Your answer should show every line of the material below that includes "most".
- Opening Delimiter -
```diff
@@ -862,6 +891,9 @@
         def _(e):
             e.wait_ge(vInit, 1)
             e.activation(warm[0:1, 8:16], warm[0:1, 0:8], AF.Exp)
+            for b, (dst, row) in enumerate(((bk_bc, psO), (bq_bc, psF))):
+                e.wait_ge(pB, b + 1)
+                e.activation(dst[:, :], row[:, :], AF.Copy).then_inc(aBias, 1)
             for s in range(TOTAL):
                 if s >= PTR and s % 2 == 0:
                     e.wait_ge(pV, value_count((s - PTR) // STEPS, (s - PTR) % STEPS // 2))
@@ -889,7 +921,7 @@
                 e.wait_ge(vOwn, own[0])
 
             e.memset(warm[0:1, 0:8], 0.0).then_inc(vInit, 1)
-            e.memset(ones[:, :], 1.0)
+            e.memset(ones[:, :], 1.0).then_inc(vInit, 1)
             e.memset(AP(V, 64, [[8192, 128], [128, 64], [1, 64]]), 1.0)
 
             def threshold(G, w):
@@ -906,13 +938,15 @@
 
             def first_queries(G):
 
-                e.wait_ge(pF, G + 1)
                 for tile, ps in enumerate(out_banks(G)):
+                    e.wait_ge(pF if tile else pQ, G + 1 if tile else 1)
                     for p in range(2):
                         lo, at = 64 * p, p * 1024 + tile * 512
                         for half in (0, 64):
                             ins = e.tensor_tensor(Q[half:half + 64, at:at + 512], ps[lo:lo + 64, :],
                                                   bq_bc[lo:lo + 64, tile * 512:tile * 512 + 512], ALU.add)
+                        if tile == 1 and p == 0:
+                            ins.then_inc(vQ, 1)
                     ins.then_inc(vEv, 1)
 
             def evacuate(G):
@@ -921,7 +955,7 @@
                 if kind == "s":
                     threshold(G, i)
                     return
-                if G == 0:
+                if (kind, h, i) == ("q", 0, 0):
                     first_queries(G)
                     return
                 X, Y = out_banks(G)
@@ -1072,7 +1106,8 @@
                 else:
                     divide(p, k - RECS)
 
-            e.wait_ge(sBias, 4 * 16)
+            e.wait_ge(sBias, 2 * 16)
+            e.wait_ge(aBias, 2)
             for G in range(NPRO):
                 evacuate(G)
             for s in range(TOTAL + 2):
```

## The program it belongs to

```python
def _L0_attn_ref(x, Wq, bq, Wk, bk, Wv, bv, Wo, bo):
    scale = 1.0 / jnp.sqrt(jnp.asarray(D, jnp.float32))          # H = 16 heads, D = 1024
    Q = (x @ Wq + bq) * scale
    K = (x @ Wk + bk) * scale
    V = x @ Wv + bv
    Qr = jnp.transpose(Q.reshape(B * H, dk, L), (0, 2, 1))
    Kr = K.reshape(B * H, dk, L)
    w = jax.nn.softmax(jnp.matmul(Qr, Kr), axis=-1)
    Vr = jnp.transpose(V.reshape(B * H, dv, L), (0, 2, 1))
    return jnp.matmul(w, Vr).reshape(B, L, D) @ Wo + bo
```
- Closing Delimiter -
- Opening Delimiter -
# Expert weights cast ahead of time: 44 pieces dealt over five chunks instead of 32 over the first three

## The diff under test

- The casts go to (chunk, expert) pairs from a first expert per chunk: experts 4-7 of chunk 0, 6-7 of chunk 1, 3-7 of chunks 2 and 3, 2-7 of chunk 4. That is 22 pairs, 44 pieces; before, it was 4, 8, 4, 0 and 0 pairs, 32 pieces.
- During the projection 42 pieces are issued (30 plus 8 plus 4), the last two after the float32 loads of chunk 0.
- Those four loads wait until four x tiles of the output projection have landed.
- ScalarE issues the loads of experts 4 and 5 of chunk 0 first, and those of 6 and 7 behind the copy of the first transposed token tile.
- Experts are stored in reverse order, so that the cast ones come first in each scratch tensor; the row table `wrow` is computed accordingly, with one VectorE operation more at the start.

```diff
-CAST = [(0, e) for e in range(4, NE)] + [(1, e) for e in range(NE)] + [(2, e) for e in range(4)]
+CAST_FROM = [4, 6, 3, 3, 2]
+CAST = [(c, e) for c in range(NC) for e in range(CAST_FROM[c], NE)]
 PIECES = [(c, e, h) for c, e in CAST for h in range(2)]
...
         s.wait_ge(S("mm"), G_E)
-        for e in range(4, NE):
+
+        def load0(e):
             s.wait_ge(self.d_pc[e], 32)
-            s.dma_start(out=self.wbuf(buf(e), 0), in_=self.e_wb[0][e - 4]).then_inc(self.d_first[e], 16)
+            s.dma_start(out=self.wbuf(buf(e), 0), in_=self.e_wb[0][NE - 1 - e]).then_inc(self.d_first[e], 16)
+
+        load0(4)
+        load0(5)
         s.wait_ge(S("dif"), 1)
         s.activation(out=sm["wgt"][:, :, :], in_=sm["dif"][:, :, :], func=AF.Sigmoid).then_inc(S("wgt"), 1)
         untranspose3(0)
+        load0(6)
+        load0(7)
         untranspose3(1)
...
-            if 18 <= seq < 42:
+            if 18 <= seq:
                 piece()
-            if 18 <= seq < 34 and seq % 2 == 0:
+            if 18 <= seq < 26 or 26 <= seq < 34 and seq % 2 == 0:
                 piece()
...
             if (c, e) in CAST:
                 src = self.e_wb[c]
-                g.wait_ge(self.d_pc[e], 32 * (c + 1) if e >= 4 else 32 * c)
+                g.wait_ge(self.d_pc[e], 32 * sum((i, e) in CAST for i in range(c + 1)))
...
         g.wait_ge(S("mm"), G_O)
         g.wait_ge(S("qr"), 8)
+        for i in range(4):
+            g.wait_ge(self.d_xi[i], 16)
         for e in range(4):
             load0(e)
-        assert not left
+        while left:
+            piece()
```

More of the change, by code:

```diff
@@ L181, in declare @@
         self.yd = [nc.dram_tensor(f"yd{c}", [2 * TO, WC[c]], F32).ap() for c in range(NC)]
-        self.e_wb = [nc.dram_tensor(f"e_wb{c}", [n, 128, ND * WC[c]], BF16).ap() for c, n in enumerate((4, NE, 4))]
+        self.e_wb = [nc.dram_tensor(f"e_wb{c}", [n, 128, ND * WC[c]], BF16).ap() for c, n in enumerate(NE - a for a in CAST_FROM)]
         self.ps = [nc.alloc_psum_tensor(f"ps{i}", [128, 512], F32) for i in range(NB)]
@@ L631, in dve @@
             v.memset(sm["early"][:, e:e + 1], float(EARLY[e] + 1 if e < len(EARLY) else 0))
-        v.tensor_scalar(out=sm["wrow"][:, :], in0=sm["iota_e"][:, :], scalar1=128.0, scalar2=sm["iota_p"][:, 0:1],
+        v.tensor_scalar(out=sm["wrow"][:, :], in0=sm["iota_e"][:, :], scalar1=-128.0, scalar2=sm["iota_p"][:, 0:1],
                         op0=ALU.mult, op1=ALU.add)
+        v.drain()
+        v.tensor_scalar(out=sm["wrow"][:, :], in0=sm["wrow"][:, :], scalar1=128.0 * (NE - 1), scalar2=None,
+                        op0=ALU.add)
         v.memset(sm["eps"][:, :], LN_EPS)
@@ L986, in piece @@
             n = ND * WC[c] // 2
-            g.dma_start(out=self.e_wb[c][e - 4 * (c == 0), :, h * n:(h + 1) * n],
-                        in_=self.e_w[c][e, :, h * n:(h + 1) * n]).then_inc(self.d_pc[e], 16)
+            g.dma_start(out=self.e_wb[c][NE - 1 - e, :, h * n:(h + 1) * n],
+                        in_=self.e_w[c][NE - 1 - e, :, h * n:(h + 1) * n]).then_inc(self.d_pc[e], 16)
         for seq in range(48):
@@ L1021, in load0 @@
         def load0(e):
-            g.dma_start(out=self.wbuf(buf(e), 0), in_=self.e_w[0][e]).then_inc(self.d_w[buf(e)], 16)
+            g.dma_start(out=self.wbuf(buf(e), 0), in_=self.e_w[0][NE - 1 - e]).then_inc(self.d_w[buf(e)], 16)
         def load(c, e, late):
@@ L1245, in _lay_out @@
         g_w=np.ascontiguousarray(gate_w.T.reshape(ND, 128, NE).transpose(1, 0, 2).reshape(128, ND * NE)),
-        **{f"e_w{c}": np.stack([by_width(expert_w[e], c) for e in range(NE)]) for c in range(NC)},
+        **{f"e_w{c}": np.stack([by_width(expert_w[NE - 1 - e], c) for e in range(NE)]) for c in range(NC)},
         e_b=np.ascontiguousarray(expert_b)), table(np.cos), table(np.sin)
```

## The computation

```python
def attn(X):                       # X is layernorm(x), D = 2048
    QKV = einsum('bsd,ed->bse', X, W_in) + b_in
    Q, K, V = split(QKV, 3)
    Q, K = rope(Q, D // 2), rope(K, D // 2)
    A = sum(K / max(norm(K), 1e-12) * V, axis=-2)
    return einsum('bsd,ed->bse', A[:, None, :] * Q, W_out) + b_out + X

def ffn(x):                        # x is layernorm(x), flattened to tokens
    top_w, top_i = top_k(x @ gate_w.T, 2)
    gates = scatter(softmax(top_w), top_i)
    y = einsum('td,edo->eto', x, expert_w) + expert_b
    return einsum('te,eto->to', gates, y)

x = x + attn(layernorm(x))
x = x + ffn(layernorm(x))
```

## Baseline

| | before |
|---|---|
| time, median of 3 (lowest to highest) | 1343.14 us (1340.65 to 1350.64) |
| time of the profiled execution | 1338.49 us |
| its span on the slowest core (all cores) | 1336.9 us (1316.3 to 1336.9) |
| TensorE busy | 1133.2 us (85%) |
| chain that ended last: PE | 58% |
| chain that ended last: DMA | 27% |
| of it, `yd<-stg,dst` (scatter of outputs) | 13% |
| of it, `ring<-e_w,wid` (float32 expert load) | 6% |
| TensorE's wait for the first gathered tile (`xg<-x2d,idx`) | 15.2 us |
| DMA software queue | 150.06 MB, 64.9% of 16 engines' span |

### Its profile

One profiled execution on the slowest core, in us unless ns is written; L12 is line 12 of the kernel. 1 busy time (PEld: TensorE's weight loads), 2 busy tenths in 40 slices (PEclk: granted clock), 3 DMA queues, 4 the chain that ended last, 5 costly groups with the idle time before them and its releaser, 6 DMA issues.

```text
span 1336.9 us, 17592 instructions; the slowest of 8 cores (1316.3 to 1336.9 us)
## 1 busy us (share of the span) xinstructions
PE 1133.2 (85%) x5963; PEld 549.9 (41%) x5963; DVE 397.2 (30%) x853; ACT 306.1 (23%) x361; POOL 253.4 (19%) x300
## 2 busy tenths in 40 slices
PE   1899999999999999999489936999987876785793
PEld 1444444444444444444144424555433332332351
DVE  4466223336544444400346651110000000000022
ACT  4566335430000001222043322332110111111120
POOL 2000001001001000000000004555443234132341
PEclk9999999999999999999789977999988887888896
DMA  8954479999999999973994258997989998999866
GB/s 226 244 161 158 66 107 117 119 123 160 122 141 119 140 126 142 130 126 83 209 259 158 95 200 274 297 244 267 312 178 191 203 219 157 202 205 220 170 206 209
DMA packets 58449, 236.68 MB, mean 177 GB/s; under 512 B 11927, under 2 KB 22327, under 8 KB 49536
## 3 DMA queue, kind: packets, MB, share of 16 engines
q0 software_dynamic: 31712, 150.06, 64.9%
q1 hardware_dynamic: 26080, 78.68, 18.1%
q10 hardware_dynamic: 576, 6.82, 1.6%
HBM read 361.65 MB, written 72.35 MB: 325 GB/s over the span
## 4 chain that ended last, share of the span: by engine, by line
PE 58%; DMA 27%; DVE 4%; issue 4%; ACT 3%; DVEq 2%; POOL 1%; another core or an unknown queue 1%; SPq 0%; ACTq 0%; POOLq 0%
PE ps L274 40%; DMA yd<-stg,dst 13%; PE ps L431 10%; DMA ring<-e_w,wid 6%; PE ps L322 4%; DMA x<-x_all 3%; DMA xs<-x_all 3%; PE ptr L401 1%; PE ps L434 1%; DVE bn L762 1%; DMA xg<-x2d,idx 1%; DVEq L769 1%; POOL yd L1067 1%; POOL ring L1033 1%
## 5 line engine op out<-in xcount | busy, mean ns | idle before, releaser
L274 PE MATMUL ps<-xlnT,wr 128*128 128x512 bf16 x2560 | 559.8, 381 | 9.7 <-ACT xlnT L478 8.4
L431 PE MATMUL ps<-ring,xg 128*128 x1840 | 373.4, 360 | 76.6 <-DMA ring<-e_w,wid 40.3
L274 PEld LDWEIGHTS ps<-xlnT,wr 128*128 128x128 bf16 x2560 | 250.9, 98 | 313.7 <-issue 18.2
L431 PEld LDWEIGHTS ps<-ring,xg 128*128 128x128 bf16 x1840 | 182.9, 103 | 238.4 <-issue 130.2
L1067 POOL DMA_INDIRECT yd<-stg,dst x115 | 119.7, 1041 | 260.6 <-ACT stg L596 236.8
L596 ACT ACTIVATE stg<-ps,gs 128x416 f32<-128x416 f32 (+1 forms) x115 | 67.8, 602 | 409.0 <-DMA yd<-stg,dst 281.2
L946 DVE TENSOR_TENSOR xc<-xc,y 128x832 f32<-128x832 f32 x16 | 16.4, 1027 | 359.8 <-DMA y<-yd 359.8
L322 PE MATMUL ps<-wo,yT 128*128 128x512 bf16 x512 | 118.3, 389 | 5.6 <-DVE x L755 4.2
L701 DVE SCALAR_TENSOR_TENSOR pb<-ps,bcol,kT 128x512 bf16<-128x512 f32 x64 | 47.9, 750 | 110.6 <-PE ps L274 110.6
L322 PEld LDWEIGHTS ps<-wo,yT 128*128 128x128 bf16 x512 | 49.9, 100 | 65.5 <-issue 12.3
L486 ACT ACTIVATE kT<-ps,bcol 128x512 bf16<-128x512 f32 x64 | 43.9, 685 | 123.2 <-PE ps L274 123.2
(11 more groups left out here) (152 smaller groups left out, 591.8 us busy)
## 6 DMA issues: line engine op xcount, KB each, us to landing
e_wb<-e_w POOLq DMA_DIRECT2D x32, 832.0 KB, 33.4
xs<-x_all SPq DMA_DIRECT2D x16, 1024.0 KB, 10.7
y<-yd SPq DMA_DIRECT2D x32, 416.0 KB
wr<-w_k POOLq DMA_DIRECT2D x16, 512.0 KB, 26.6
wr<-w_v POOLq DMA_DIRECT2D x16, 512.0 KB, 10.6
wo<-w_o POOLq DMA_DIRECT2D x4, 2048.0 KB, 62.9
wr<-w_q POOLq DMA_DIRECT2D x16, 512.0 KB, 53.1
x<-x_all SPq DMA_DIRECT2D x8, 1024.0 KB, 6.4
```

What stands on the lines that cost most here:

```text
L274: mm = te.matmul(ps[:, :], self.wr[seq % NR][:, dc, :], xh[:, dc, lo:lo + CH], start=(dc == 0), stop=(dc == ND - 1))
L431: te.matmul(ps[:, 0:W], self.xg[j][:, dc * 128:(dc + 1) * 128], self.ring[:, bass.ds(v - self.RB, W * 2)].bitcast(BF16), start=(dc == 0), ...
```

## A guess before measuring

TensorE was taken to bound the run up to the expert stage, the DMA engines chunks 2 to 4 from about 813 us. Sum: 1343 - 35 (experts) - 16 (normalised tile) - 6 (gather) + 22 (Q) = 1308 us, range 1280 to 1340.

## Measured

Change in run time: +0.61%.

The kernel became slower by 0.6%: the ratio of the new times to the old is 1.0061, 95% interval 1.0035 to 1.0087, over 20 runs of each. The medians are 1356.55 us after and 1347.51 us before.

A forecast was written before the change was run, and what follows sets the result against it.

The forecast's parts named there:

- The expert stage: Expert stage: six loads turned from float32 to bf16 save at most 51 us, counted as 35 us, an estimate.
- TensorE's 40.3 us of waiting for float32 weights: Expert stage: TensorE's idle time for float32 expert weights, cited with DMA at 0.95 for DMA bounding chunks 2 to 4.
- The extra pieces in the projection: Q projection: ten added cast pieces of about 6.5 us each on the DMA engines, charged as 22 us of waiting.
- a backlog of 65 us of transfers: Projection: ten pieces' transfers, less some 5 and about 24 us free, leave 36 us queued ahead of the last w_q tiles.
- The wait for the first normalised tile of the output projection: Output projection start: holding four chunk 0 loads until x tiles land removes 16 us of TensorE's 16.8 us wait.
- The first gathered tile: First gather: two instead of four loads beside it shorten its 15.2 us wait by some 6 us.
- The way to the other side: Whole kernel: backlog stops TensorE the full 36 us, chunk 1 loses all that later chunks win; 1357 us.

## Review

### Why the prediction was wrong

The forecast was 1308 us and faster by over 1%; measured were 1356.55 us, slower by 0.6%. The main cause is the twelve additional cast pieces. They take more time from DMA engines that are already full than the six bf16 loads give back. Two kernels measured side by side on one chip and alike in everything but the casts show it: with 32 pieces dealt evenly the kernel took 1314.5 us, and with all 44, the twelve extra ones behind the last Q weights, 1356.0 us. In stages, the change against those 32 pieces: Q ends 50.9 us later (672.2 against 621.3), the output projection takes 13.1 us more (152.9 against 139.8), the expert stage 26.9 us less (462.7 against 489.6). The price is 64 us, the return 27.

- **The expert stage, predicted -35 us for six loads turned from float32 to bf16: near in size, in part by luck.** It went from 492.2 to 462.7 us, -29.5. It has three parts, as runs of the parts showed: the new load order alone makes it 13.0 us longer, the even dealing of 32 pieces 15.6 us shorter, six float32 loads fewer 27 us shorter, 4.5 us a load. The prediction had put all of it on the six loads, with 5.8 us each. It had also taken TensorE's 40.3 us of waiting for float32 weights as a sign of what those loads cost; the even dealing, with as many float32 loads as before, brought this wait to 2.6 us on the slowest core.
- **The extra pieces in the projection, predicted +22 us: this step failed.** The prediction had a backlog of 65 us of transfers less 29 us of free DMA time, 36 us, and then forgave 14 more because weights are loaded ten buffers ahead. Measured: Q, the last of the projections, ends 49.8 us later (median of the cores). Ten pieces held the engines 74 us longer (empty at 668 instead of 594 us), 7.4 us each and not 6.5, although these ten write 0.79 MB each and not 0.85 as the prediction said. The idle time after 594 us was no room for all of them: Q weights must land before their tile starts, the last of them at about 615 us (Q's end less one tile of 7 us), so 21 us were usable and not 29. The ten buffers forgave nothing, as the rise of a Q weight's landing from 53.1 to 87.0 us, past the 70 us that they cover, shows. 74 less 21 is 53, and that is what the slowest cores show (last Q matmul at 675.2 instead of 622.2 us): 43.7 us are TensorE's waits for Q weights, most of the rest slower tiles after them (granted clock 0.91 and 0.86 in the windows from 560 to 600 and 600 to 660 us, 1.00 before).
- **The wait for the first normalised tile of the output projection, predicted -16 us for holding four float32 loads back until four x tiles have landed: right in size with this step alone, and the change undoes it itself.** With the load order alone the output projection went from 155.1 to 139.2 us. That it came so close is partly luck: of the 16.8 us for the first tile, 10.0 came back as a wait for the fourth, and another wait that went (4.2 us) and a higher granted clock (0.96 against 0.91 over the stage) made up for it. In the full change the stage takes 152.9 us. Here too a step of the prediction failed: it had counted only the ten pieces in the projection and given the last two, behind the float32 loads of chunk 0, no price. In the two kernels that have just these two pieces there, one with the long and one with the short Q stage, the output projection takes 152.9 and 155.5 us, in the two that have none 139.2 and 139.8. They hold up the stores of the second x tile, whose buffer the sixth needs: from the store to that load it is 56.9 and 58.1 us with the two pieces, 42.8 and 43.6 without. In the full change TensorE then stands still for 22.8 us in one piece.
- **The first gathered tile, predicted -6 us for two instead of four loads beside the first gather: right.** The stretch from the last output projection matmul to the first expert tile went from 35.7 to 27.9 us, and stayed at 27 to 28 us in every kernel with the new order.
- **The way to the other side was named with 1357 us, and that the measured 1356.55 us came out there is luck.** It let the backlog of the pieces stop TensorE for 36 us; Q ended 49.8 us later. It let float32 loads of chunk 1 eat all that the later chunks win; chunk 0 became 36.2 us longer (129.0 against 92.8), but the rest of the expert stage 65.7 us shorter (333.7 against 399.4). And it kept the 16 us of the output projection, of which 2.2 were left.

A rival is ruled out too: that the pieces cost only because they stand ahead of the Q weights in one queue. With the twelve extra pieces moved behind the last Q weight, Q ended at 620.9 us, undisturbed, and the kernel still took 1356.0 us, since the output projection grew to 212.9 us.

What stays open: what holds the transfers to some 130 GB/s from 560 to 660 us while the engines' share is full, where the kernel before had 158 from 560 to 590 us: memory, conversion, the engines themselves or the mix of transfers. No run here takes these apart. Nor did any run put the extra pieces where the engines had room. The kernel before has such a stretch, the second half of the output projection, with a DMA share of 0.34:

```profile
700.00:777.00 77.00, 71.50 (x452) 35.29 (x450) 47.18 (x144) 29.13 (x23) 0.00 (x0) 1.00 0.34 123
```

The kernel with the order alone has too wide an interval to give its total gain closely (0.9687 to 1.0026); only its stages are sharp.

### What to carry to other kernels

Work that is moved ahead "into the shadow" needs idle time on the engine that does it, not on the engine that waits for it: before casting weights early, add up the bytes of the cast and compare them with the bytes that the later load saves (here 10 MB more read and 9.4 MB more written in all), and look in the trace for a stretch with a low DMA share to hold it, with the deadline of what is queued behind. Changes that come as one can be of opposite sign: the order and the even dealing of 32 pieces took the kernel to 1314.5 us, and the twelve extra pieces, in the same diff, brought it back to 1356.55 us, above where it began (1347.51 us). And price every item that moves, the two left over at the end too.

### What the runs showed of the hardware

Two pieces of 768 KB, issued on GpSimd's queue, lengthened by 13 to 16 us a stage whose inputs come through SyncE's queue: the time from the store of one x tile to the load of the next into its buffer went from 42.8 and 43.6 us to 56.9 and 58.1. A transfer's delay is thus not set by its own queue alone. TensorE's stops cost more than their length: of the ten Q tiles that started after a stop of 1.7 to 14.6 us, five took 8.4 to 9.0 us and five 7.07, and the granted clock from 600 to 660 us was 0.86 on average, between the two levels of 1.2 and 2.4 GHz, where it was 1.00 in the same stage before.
- Closing Delimiter -
REPLY TO THE TASK -
What stands on the lines that cost most here:
- The expert stage: Expert stage: six loads turned from float32 to bf16 save at most 51 us, counted as 35 us, an estimate.
- **The extra pieces in the projection, predicted +22 us: this step failed.** The prediction had a backlog of 65 us of transfers less 29 us of free DMA time, 36 us, and then forgave 14 more because weights are loaded ten buffers ahead. Measured: Q, the last of the projections, ends 49.8 us later (median of the cores). Ten pieces held the engines 74 us longer (empty at 668 instead of 594 us), 7.4 us each and not 6.5, although these ten write 0.79 MB each and not 0.85 as the prediction said. The idle time after 594 us was no room for all of them: Q weights must land before their tile starts, the last of them at about 615 us (Q's end less one tile of 7 us), so 21 us were usable and not 29. The ten buffers forgave nothing, as the rise of a Q weight's landing from 53.1 to 87.0 us, past the 70 us that they cover, shows. 74 less 21 is 53, and that is what the slowest cores show (last Q matmul at 675.2 instead of 622.2 us): 43.7 us are TensorE's waits for Q weights, most of the rest slower tiles after them (granted clock 0.91 and 0.86 in the windows from 560 to 600 and 600 to 660 us, 1.00 before).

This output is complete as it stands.